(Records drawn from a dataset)

[Start of section]

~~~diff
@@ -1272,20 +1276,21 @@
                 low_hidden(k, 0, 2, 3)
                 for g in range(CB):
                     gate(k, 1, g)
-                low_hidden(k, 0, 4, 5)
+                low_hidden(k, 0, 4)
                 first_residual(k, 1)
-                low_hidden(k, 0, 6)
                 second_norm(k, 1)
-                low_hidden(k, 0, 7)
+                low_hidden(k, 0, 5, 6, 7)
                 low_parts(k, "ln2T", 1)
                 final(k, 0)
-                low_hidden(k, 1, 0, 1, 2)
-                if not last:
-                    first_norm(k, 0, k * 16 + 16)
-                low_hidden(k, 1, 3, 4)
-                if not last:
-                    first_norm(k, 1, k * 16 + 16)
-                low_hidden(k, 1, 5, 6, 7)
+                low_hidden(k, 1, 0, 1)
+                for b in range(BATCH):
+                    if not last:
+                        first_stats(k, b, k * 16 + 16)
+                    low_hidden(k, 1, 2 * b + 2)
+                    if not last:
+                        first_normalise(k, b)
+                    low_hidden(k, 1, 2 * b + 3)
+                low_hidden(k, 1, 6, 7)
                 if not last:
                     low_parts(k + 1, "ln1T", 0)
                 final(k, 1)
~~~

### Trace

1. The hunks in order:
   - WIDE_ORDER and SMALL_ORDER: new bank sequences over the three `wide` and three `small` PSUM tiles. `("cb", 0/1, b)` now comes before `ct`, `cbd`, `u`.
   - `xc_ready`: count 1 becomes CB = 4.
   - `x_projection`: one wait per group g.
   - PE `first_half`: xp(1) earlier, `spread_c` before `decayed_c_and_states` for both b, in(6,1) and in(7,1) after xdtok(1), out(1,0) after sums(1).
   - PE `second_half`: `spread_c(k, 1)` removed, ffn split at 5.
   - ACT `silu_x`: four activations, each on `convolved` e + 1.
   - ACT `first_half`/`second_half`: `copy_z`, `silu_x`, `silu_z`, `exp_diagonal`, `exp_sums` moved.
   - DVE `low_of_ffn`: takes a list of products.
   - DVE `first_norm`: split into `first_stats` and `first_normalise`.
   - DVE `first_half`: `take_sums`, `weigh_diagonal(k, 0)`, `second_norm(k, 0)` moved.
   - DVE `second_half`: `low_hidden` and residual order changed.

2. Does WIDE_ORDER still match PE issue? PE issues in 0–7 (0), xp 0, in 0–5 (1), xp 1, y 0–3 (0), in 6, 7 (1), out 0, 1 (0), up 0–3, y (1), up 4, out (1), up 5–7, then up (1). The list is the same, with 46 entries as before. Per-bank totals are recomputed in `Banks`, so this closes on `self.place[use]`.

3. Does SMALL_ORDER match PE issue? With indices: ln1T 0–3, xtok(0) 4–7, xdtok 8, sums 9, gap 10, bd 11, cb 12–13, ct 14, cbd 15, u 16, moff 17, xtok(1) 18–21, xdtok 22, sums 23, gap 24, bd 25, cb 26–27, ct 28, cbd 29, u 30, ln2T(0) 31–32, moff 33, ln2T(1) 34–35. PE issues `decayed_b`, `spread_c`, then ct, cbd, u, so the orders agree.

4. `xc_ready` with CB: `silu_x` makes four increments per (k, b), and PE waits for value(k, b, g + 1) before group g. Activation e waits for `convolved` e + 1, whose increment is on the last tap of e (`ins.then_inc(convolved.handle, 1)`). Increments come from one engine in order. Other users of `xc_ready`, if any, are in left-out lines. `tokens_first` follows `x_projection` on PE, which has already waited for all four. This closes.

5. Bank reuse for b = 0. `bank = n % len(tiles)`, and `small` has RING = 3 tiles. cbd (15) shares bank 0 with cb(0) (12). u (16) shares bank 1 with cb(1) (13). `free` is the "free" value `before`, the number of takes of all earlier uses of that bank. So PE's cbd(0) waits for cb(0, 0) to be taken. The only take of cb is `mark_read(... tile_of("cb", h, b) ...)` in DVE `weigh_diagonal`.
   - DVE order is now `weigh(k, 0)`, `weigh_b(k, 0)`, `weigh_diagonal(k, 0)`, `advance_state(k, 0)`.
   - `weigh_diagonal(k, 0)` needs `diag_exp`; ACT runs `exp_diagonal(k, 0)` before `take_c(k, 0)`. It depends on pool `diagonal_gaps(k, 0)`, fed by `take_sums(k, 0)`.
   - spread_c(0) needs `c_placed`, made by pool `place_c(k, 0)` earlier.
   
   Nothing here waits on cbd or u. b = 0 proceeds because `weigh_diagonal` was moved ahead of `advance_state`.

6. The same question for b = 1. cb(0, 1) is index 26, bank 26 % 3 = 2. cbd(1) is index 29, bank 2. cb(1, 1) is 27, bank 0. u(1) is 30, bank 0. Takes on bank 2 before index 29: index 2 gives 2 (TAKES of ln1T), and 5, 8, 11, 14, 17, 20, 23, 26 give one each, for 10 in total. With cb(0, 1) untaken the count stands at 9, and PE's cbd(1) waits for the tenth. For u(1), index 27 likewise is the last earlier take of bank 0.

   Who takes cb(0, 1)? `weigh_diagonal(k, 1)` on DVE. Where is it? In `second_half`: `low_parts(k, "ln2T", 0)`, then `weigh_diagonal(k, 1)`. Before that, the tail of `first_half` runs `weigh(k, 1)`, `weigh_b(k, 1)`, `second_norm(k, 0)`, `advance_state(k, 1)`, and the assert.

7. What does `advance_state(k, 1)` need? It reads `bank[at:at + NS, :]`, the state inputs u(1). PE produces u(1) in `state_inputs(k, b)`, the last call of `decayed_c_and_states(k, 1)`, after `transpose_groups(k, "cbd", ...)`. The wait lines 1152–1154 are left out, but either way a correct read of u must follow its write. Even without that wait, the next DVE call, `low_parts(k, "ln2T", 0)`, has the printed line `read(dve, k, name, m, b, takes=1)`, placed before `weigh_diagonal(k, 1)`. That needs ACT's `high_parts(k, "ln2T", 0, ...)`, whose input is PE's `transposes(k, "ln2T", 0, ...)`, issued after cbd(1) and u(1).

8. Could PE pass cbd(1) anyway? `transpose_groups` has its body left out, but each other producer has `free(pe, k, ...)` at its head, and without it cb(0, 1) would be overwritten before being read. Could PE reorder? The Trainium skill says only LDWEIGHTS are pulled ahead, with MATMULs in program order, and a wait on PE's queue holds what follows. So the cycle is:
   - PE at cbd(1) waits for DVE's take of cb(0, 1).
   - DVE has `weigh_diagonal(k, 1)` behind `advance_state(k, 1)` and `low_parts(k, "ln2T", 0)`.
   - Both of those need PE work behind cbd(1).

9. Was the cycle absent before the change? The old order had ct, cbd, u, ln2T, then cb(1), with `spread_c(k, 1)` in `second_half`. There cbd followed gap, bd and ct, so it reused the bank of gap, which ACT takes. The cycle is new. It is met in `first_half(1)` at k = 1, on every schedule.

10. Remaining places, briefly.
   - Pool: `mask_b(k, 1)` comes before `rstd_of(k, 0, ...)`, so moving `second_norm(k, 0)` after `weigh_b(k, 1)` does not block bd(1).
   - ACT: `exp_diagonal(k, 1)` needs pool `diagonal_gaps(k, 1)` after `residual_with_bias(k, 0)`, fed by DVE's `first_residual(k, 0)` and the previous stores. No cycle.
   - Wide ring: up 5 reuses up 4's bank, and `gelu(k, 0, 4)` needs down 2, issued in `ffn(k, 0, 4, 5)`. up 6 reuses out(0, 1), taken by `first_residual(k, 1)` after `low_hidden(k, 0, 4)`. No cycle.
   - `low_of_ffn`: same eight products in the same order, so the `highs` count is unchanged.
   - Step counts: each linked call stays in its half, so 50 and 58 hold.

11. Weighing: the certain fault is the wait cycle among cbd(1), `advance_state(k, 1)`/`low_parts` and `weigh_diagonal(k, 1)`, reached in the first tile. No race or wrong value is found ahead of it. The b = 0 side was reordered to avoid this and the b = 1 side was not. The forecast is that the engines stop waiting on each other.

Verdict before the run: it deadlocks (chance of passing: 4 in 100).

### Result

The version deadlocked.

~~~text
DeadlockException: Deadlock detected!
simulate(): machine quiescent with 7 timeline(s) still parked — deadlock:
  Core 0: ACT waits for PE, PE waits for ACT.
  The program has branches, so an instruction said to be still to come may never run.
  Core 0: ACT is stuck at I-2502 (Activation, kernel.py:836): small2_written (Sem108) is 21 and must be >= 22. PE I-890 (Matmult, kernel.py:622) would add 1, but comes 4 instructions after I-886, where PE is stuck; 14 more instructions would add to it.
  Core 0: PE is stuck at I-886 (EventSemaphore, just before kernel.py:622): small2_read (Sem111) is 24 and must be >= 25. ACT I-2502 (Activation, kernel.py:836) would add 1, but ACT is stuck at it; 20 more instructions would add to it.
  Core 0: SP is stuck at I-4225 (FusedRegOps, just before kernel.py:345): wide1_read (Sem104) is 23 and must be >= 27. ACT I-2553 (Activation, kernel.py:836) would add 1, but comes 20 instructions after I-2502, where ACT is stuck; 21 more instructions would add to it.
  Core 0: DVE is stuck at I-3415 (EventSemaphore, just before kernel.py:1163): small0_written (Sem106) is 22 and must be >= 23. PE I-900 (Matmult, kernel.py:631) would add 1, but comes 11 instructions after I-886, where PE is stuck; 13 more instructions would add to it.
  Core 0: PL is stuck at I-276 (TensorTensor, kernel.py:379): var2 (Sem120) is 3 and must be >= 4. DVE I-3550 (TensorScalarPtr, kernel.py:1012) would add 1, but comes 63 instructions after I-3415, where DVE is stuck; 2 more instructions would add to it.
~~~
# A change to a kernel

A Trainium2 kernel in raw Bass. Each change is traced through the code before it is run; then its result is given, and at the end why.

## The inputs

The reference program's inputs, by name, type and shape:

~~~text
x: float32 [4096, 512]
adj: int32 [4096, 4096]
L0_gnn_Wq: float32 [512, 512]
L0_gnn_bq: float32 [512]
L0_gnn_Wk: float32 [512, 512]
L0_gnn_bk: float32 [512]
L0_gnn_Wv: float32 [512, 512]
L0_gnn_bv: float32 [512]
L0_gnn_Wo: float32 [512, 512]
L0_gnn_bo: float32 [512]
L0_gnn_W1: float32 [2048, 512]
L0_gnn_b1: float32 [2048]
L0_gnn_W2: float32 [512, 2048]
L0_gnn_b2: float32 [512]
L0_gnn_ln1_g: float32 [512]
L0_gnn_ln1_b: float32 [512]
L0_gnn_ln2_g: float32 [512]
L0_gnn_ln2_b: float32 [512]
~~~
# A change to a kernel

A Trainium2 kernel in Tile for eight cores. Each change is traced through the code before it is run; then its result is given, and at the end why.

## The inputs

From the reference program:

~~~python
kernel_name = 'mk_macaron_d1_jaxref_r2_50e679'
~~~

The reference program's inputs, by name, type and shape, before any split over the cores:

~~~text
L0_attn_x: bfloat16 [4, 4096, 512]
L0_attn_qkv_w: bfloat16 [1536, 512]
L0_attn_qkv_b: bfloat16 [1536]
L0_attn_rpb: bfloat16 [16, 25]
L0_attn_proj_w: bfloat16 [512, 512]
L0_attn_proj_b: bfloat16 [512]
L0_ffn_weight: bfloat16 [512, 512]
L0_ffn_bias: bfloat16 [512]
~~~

[End of section]

## What you need to do:
In the records above, find the line with "four. This closes."; write out exactly that line and each one after it, stopping after the line with "6. The same".

## Result of this exercise:
4. `xc_ready` with CB: `silu_x` makes four increments per (k, b), and PE waits for value(k, b, g + 1) before group g. Activation e waits for `convolved` e + 1, whose increment is on the last tap of e (`ins.then_inc(convolved.handle, 1)`). Increments come from one engine in order. Other users of `xc_ready`, if any, are in left-out lines. `tokens_first` follows `x_projection` on PE, which has already waited for all four. This closes.

5. Bank reuse for b = 0. `bank = n % len(tiles)`, and `small` has RING = 3 tiles. cbd (15) shares bank 0 with cb(0) (12). u (16) shares bank 1 with cb(1) (13). `free` is the "free" value `before`, the number of takes of all earlier uses of that bank. So PE's cbd(0) waits for cb(0, 0) to be taken. The only take of cb is `mark_read(... tile_of("cb", h, b) ...)` in DVE `weigh_diagonal`.
   - DVE order is now `weigh(k, 0)`, `weigh_b(k, 0)`, `weigh_diagonal(k, 0)`, `advance_state(k, 0)`.
   - `weigh_diagonal(k, 0)` needs `diag_exp`; ACT runs `exp_diagonal(k, 0)` before `take_c(k, 0)`. It depends on pool `diagonal_gaps(k, 0)`, fed by `take_sums(k, 0)`.
   - spread_c(0) needs `c_placed`, made by pool `place_c(k, 0)` earlier.
   
   Nothing here waits on cbd or u. b = 0 proceeds because `weigh_diagonal` was moved ahead of `advance_state`.

6. The same question for b = 1. cb(0, 1) is index 26, bank 26 % 3 = 2. cbd(1) is index 29, bank 2. cb(1, 1) is 27, bank 0. u(1) is 30, bank 0. Takes on bank 2 before index 29: index 2 gives 2 (TAKES of ln1T), and 5, 8, 11, 14, 17, 20, 23, 26 give one each, for 10 in total. With cb(0, 1) untaken the count stands at 9, and PE's cbd(1) waits for the tenth. For u(1), index 27 likewise is the last earlier take of bank 0.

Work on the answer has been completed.